Por algo les dio Dante el nombre común y material de «sello». Pues con el sello, los Reyes autentificaban visiblemente sus escritos. Y con los estigmas, el Rey de Reyes autentificaba visiblemente el decreto de la caridad sobre los miembros de su fiel.

Pero los Reyes no eran los únicos que usaban de sellos. También los comerciantes, y en particular los comerciantes de lana, garantizaban la pureza de sus mercancías por medio de sellos.

El Arte o Corporación de los laneros, por ejemplo, no permitía la exportación de sus «torcidas», sino después de tres rigurosos exámenes de los productos. En cada examen los «priores» aplicaban un sello que llevaba la figura del Agnus Dei o Cordero de Dios. Y tan sólo tras el tercero, es decir, después de puesto el último sello, se consideraba auténtica la mercancía y quedaba garantizada por el Arte. Podía entonces entrar en el mercado.

Dante debía conocer bien esta práctica. Cabe creer así que, al usar de la expresión «último sello», se refiriese más a esa práctica mercantil que no a la regia de los Reyes, que sólo sellaban una vez.

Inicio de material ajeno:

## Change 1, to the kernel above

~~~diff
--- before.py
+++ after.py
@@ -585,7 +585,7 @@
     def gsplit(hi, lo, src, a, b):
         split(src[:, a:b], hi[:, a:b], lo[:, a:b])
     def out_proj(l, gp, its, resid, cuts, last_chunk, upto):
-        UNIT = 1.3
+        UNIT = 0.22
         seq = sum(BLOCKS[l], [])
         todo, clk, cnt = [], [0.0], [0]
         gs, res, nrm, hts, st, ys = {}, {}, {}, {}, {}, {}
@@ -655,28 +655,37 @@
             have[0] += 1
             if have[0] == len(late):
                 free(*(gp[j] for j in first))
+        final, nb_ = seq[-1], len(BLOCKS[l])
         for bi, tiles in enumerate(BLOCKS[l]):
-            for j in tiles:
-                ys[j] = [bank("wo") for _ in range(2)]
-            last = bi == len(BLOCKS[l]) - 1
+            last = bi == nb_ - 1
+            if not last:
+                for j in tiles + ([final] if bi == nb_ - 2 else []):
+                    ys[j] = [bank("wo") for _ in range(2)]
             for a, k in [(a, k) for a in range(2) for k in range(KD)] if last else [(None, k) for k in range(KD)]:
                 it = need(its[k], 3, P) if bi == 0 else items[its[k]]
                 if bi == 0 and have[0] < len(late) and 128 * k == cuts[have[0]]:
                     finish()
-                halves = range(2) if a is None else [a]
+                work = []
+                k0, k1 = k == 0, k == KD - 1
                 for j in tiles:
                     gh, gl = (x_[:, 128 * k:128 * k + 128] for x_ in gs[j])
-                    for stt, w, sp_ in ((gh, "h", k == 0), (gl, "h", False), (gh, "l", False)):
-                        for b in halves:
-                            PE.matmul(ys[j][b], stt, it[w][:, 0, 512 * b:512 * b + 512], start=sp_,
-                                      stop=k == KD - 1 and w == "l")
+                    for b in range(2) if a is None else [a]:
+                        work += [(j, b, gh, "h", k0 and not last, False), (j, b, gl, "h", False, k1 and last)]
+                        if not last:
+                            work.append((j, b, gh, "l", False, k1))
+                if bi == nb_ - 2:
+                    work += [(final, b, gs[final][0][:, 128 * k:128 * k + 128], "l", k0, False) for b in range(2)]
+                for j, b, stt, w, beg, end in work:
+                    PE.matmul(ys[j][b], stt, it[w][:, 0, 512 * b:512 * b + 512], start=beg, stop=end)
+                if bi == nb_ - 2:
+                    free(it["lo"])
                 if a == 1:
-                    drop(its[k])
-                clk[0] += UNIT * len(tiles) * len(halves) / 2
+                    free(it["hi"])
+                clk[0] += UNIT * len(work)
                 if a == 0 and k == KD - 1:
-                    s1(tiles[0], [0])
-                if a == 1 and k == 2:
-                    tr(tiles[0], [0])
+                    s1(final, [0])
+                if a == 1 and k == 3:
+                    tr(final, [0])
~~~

Los estigmas constituían así el último sello, tras el cual la santidad de Francisco ya no tenía necesidad de más autentificaciones. La lana del vellón franciscano era la misma del Agnus Dei, la misma del Cordero divino, y el Serafín, de seis resplandecientes alas inflamadas, al grabar las cinco rojas llagas en el penitente de la Verna, ponía verdaderamente de manera visible el último sello a la admirable vida del hijo de un gran comerciante de lana de Asís.

Piero Bargellini, Los santos también son hombres. Madrid, Ediciones Rialp (Col. Patmos, Libros de espiritualidad - 116), 1964; pp. 107-123: San Francisco, hombre fantaseador.